The future of public surveillance

As technology advances, the imagination can run wild with all of the ways information can be gathered electronically.

Some of the means by which the public and private sectors obtain information today are things we would’ve only expected in James Bond movies a few years ago.  Accessing surveillance cameras via your iPhone, cameras so clear they can read the print from the book on the subway platform, and GPS darts that police can shoot onto moving cars are all things of today.  So where does it go from here?

Orin S. Kerr, professor of law at George Washington University Law School in Washington, D.C., wrote Use Restrictions and the Future of Surveillance Law for The Brookings Institution.  In his piece, Kerr writes about an al Qaeda spin-off group targeting nation’s major subway systems in the year 2030.

In Kerr’s piece, the fictional government from 2030 responds to the terror threat by creating a system called MONITOR, or “Minding Our National-Interest Transit or Rail.”

“MONITOR worked by requiring all subway passengers to use a MONITOR card when they entered subway systems.  Each card was activated by its owner’s fingerprints.   The fingerprints identified the user and kept records of where the user had entered and where the user exited the system.”

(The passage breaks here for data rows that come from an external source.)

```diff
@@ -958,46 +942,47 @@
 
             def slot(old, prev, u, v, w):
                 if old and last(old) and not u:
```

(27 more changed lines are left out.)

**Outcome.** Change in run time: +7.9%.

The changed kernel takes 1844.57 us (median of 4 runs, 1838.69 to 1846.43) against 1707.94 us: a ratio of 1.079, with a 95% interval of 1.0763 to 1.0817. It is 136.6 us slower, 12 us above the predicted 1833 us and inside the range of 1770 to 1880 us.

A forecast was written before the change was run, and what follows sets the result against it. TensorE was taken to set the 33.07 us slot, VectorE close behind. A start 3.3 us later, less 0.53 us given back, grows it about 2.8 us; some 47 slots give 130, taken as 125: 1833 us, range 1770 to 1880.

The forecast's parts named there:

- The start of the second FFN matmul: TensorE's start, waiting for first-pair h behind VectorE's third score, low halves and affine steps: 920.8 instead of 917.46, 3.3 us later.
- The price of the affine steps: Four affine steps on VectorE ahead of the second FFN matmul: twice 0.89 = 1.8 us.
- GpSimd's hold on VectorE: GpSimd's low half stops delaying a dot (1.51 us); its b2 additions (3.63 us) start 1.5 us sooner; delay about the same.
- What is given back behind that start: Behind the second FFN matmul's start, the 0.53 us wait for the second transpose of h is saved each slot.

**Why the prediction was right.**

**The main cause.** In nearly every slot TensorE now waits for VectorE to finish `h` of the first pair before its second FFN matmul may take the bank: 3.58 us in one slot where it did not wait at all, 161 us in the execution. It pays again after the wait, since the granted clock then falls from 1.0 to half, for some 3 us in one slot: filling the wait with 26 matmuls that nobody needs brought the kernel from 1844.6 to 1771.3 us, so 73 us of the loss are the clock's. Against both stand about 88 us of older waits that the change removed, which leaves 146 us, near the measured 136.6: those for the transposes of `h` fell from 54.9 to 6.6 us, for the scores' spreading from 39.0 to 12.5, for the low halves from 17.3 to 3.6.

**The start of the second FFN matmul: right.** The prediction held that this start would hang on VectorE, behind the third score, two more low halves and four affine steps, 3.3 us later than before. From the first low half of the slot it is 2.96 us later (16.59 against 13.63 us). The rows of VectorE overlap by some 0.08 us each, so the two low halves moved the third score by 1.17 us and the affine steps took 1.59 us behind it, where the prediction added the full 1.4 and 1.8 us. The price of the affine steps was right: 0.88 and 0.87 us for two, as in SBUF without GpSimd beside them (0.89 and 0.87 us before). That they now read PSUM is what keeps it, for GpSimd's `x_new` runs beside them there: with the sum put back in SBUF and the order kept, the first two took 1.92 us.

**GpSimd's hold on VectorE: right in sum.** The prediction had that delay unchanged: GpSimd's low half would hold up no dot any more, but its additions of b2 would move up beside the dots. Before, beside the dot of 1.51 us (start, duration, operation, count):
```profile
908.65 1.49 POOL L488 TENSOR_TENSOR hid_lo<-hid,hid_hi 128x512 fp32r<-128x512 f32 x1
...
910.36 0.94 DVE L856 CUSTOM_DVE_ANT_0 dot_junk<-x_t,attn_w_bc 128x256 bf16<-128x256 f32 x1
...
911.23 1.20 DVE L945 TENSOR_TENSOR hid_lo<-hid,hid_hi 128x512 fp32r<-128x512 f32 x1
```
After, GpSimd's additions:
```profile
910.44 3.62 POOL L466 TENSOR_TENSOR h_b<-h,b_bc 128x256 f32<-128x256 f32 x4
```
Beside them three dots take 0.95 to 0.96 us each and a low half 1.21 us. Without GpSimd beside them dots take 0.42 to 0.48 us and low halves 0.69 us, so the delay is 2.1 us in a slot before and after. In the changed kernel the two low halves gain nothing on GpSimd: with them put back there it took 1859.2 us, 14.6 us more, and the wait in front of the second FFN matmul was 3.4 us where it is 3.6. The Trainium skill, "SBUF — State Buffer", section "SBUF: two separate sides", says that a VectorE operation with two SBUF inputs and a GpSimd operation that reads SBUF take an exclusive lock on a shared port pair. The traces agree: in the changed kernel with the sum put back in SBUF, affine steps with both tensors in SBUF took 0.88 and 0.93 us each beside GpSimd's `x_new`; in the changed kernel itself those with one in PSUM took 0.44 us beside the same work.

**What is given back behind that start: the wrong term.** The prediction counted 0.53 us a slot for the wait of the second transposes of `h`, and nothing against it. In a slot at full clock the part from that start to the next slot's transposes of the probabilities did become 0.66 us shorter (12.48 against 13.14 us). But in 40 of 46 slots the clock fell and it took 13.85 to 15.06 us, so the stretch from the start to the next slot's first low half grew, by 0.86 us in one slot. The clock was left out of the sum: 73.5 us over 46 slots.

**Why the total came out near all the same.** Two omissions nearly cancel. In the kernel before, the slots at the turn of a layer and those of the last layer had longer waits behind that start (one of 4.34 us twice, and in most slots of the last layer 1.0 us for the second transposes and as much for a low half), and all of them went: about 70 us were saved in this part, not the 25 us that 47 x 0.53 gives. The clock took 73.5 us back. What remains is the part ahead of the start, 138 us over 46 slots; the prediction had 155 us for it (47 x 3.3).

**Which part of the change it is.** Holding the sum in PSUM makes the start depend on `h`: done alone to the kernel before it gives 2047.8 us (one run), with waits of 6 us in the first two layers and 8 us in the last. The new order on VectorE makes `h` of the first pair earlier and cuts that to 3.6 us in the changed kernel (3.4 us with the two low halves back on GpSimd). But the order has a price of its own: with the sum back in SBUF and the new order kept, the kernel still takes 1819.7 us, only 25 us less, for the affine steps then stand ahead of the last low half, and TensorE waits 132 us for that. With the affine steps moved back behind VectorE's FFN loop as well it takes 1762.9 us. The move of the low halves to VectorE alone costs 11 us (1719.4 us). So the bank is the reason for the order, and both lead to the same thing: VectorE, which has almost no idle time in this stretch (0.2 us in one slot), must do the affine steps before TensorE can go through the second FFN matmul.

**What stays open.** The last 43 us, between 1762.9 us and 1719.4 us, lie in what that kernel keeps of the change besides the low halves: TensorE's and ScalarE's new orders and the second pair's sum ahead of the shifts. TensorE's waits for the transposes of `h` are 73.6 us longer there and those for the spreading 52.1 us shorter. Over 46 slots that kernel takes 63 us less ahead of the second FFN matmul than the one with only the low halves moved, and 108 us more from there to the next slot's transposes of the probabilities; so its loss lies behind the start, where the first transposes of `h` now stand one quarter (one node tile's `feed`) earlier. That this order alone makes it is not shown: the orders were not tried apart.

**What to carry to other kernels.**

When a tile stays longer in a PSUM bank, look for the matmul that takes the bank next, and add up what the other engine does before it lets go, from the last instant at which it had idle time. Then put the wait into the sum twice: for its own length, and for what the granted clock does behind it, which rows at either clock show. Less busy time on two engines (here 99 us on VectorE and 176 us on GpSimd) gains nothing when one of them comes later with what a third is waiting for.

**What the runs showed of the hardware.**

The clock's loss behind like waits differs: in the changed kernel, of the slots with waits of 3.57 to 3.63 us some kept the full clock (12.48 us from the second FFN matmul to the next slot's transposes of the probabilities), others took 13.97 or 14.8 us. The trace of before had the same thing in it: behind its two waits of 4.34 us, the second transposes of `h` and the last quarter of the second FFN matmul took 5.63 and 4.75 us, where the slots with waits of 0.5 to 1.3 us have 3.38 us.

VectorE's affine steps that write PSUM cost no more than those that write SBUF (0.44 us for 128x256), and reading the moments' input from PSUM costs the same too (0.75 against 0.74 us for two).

Kerr writes that each person’s card scan would result in a green, yellow or red light.  Green-lighted passengers would be free to ride the trains.  Yellow-lighted passengers might be people-of-interest who law enforcement agencies might want to follow.  Red-lighted passengers would be denied access to the trains.

These ways the government responds to protect its people might have seemed futuristic and far-off a decade or two ago.  But now in today’s world of surveillance, it’s not too different than some of the things we are able to do now.  So do our laws keep up with our technology?

Catherine Crump, staff attorney with the American Civil Liberties Union in New York said that as technology changes, laws should be better defined.  But Mark Rumold, an open-government legal fellow with Electronic Frontier Foundation, said that could be tricky.

“Technology changes rapidly and what we’ve found is that even well-intentioned privacy laws can become old and out of date really quickly,” Rumold said.  “Any type of privacy policies would have to be very carefully considered.”

Kerr’s piece also brings up concern for human error – something that will still be a source of unease in the future.  He writes:

“…an employee of Homeland Security lost a laptop computer that included a MONITOR database containing millions of datasets of fingerprints.  The computer was never recovered.  No one knows if it was destroyed, or if the information eventually made it into the hands of criminals or even foreign governments.”

So while technology changes, things like human factors don’t.

The privacy concerns that arise in Kerr’s piece are still the same issues that conflict with surveillance as a means of protection today.  So can there ever be balance between security and liberties?